Post-side chain engineering of difluorinated benzothiadiazole-based conjugated microporous polymer for enhanced photocatalytic H_2 evolution

摘要

Recently, donor-acceptor (D-A) conjugated polymers are regarded as promising photocatalysts for water splitting, however, direct polymerization of conjugated polymers bearing various functional groups is still limited. Herein, we have developed a post-functionalization strategy for difluorinated-benzothiadiazole based conjugated polymers (BBT-FF), and one of the two electron-withdrawing fluorine (F) could be replaced by electron-donating alkoxyl group (RO-) via nucleophilic aromatic substitution (SNAr) reaction. For the as-prepared BBT-FCO in which the methoxyl group (CH3O-) was incorporated, it exhibited comparable photocatalytic H-2 evolution rate (HER) to the same polymer which was synthesized by direct polymerization.

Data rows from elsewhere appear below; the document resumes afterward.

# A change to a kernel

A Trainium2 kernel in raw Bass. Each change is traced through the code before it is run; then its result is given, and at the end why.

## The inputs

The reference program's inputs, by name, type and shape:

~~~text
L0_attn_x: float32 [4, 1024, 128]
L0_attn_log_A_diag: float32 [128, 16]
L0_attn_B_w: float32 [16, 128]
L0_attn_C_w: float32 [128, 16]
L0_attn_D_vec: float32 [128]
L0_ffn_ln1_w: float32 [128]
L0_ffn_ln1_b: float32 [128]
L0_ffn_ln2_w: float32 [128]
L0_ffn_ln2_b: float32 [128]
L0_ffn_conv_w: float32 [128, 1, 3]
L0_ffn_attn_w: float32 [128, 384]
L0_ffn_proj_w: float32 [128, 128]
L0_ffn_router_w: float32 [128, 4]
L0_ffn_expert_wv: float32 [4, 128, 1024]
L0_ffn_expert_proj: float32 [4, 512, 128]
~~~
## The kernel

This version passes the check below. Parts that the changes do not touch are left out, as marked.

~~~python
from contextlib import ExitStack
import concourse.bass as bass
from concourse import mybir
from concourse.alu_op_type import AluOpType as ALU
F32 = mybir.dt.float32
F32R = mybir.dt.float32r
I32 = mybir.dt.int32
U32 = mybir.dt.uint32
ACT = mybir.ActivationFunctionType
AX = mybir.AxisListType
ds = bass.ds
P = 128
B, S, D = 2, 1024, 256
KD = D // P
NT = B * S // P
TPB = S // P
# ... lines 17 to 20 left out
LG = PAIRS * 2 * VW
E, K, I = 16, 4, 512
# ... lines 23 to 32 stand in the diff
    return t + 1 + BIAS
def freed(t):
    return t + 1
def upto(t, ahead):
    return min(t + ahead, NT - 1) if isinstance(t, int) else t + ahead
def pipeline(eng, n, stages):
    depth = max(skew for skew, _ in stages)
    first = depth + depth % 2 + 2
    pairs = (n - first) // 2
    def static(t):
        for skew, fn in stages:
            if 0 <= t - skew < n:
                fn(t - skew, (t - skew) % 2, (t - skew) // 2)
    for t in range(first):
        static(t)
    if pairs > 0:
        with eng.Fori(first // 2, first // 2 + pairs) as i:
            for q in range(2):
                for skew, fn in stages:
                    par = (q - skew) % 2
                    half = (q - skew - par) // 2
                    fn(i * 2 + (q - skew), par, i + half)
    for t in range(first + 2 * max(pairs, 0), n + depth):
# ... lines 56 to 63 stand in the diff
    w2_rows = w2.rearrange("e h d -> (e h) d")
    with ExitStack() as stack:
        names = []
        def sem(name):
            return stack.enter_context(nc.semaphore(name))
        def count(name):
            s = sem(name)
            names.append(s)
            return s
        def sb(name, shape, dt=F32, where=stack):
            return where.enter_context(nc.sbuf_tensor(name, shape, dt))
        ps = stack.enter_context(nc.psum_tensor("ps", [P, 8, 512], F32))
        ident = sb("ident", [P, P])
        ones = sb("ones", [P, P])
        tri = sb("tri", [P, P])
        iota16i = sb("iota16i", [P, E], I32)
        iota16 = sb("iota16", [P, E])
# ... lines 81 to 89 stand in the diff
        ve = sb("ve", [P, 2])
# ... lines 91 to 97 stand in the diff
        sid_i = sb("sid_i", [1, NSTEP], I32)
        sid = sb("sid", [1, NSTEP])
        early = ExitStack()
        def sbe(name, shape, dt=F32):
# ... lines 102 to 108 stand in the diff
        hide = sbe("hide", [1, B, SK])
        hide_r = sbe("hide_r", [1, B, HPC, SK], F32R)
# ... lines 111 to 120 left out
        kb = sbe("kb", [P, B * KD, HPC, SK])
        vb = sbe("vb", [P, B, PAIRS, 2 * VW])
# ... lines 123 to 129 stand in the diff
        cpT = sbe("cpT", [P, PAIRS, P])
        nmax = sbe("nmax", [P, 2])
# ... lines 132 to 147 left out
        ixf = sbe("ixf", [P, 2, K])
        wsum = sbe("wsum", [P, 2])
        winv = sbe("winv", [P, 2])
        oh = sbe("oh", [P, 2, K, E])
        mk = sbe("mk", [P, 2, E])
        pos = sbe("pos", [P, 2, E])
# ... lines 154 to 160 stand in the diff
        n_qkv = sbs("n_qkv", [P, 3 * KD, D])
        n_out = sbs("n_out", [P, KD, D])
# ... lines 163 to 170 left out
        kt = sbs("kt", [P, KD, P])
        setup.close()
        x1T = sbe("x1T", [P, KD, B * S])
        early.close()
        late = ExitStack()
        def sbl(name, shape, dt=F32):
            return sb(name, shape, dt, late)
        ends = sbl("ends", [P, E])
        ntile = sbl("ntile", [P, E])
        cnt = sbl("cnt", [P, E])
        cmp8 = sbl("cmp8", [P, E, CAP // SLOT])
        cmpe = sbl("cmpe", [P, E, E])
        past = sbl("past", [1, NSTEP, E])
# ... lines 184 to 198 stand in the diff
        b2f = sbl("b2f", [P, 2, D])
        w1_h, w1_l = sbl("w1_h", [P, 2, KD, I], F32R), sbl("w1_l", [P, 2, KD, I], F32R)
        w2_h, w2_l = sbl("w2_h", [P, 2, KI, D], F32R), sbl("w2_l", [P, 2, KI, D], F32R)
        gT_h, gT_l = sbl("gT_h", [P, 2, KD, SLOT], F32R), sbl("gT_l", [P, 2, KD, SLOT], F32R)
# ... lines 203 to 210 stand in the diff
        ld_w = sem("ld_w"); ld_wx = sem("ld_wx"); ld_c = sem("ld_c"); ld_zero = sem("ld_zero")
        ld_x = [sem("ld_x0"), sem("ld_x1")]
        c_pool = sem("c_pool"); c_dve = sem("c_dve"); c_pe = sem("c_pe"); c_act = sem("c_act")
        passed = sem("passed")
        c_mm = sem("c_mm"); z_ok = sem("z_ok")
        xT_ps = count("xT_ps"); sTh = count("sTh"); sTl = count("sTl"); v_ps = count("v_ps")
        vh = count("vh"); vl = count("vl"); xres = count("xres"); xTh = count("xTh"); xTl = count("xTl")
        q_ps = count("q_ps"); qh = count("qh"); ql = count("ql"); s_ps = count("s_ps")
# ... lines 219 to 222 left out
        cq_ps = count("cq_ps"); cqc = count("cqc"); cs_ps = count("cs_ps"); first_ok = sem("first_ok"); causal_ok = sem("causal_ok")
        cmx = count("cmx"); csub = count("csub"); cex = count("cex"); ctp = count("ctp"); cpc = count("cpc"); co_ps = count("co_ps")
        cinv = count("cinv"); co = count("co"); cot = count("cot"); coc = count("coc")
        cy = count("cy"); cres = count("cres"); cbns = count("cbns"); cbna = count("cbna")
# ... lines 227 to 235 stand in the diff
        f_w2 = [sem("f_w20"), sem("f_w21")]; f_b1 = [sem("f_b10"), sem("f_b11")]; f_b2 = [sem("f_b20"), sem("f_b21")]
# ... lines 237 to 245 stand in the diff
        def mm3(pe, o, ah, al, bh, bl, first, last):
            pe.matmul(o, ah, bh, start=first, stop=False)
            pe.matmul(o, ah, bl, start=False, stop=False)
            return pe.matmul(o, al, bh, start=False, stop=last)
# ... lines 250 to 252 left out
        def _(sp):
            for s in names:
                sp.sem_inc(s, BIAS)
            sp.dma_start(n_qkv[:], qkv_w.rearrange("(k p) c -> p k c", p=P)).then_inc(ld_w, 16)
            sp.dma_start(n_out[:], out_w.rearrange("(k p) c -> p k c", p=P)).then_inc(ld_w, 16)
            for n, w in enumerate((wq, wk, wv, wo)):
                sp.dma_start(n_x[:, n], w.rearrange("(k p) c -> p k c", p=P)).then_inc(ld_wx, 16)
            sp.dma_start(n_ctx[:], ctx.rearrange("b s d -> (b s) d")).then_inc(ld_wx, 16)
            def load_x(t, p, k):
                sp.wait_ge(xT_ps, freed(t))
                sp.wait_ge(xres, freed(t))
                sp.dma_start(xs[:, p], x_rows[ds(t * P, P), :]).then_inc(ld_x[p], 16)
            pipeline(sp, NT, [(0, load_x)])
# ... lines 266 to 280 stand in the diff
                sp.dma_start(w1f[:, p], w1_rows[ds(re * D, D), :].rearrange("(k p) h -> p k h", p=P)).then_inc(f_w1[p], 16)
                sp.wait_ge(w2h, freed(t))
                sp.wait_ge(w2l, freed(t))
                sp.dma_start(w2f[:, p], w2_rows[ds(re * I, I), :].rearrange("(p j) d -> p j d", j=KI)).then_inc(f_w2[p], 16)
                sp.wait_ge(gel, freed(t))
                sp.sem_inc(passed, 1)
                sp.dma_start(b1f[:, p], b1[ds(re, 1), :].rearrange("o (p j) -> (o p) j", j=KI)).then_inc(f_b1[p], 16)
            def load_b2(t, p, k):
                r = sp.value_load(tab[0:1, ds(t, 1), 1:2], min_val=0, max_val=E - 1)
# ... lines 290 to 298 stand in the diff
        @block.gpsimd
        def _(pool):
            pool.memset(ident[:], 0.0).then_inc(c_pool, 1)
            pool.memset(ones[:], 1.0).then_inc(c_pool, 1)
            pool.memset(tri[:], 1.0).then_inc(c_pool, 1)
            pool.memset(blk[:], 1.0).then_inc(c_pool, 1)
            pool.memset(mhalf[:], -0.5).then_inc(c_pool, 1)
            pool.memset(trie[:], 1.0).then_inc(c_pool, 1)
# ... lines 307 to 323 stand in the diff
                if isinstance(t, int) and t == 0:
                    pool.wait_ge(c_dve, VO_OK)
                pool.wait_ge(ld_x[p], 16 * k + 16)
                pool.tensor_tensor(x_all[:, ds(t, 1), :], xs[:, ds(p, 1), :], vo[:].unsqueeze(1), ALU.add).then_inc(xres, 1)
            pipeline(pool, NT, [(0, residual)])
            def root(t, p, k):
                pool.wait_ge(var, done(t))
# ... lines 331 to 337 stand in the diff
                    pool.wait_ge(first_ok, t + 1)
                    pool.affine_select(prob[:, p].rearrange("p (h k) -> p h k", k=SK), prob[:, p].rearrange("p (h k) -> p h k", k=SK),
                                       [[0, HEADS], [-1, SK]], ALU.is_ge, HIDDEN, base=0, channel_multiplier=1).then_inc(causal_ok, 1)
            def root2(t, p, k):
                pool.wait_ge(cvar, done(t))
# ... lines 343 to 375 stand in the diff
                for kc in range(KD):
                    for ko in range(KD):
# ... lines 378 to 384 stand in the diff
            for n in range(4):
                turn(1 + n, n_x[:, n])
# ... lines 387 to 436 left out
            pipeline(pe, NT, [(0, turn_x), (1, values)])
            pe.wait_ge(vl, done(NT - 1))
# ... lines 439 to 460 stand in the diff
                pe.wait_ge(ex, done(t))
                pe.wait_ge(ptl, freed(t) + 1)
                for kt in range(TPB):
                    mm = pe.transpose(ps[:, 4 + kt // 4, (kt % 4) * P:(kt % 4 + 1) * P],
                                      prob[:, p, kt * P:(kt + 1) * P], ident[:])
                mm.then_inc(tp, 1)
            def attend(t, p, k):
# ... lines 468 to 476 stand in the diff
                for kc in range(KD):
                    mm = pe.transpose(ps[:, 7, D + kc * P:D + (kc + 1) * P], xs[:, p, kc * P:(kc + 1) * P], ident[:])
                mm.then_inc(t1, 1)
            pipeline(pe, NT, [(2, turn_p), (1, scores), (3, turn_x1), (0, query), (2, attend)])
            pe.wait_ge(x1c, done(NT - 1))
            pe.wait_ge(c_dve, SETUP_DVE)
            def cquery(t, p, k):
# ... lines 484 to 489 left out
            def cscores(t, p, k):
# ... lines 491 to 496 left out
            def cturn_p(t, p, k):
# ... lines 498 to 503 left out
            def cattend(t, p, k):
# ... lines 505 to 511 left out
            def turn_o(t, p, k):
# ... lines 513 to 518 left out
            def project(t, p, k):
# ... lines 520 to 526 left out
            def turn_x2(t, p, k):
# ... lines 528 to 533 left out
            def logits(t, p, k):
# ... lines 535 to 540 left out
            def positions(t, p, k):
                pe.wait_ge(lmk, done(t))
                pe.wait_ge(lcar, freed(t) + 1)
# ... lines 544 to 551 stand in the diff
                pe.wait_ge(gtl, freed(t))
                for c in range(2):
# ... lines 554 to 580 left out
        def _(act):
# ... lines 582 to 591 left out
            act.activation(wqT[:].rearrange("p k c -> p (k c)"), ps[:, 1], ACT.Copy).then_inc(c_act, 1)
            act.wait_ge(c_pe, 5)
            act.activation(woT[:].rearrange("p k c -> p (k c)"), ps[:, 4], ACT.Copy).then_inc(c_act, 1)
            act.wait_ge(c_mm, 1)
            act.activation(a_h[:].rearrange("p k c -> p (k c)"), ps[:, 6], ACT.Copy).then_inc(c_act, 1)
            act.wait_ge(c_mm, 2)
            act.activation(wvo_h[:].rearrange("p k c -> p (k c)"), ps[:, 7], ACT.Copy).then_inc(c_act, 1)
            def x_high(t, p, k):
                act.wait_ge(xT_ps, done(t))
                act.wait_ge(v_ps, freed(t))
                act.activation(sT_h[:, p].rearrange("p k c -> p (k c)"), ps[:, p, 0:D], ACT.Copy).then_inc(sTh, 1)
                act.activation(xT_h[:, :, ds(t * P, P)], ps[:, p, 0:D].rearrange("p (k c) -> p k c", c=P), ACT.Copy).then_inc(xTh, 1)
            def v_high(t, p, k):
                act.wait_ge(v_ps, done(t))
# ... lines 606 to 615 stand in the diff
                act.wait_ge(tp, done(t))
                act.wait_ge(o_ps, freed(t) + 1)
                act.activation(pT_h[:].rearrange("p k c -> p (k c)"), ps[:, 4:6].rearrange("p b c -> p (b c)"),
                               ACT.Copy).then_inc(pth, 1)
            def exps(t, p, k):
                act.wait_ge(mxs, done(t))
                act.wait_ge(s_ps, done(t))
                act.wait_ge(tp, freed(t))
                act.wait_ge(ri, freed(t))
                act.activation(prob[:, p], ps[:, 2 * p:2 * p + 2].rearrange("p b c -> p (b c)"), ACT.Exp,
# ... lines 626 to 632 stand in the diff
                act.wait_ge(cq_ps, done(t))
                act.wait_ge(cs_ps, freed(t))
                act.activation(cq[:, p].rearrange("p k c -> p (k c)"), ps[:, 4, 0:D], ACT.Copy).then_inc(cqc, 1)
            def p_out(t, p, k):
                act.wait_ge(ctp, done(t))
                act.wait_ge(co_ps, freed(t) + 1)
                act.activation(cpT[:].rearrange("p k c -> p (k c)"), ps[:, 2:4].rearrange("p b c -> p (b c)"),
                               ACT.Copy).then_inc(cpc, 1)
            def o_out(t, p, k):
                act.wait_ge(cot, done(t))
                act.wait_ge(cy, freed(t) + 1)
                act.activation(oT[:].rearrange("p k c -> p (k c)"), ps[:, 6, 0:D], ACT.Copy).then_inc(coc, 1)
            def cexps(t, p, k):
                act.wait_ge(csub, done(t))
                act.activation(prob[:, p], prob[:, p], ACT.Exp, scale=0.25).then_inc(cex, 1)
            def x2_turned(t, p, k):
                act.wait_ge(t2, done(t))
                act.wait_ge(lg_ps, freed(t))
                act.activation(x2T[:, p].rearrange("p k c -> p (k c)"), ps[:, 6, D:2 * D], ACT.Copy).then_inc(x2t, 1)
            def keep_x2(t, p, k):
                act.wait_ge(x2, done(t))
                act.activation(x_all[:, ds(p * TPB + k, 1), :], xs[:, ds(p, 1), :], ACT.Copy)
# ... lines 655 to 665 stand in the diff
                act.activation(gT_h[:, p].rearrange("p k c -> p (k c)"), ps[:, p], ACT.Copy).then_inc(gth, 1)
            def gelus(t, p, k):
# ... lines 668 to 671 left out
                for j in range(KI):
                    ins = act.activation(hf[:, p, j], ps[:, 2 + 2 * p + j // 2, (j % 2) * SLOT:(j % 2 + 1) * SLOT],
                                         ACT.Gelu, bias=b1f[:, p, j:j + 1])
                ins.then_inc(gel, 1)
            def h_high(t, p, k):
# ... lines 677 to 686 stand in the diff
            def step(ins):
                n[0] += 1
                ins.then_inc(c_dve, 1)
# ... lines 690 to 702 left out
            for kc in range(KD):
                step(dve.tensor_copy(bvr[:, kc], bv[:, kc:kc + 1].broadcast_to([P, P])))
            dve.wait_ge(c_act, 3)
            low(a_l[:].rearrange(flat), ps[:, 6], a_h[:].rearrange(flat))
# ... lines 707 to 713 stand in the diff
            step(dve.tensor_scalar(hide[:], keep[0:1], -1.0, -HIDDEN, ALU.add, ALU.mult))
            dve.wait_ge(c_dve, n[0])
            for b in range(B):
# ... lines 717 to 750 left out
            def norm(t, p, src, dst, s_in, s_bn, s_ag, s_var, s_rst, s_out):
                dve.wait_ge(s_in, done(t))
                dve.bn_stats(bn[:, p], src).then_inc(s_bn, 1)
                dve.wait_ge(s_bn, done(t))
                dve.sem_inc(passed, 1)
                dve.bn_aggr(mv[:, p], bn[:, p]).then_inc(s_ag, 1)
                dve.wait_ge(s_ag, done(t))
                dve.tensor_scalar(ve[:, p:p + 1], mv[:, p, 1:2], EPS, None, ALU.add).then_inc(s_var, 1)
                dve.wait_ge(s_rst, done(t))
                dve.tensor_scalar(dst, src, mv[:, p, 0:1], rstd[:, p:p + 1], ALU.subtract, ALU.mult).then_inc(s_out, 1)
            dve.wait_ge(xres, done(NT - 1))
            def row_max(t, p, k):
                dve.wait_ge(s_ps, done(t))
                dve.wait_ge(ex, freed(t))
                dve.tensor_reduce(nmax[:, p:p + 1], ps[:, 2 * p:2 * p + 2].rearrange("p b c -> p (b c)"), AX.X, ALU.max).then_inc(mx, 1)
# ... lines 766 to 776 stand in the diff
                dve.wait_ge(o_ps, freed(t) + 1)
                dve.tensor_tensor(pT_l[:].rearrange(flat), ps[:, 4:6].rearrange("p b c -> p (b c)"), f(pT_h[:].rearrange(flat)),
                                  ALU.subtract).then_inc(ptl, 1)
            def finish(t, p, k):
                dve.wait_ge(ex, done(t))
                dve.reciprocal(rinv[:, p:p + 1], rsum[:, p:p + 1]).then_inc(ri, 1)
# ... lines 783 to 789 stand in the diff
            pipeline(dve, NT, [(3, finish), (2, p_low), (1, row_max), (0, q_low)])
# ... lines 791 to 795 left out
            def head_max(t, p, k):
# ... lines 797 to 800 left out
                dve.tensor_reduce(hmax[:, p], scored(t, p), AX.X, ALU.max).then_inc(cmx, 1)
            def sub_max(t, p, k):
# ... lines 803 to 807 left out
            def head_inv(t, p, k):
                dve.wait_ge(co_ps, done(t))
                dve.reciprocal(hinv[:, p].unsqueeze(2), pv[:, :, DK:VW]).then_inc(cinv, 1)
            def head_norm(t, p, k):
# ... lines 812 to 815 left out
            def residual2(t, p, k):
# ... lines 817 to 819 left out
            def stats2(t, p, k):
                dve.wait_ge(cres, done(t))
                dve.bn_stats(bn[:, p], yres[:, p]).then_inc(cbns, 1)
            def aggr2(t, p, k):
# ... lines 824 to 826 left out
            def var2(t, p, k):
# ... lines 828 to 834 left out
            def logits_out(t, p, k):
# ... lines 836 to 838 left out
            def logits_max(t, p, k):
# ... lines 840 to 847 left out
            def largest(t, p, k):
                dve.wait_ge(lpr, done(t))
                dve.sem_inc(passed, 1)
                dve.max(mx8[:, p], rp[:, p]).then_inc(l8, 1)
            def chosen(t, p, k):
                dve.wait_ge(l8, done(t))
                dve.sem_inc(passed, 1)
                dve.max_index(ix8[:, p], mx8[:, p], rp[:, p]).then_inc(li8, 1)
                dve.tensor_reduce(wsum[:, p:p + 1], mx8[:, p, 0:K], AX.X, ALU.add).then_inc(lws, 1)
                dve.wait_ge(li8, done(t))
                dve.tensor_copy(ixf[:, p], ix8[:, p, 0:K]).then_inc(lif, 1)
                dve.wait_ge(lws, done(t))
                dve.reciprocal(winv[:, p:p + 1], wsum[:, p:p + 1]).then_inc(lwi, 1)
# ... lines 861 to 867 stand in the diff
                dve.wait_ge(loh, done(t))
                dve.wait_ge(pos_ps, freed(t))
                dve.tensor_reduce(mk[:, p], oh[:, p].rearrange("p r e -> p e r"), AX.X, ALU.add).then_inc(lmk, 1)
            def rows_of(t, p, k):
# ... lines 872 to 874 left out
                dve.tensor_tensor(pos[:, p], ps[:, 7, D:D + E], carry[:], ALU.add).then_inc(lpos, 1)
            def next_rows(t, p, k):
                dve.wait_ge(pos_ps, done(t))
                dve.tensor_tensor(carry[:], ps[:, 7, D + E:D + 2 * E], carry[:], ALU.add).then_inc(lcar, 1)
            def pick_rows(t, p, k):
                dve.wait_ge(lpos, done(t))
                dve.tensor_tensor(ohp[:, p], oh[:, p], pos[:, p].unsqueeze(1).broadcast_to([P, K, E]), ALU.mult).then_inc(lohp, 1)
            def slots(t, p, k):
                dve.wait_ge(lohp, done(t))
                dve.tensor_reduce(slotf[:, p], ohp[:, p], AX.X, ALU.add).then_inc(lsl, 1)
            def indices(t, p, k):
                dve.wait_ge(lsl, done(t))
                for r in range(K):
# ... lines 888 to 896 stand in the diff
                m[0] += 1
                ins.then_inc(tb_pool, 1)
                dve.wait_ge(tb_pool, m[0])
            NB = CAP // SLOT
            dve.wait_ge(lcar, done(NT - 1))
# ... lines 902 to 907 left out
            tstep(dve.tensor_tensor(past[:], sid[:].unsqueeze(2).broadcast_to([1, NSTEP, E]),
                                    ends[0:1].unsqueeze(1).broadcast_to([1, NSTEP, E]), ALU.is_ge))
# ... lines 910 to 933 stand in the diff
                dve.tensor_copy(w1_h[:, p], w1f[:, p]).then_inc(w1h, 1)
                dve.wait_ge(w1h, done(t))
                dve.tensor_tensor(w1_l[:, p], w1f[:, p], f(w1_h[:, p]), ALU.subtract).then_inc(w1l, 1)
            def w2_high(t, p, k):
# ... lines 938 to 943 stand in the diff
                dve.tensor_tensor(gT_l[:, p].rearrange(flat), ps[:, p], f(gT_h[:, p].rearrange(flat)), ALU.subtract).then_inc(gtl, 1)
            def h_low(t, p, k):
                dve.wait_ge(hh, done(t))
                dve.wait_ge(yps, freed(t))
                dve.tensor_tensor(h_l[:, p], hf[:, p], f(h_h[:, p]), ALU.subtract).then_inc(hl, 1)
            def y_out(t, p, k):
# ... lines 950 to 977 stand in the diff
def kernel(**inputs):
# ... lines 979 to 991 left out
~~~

While the aliphatic chain of alkoxyl groups was extended, increased surface hydrophobicity impair the photocatalytic performance. In order to promote hydrophilicity of the polymers, BBT-FF was further functionalized by different kinds of oligo (ethylene glycol) (OEG), and optimized BBT-FC8O5 exhibited the highest HER, reaching 311 mu mol h(-1) which is 2.46 times higher than BBT-FF. Density functional density calculations suggested that OEG side chain is beneficial to the nitrogen active sites of BT units via proton-coupled electron transfer (PCET) mechanism. Our research provides a facile method to investigate structure-property interrelationship of D-A conjugated polymers for photocatalytic hydrogen evolution.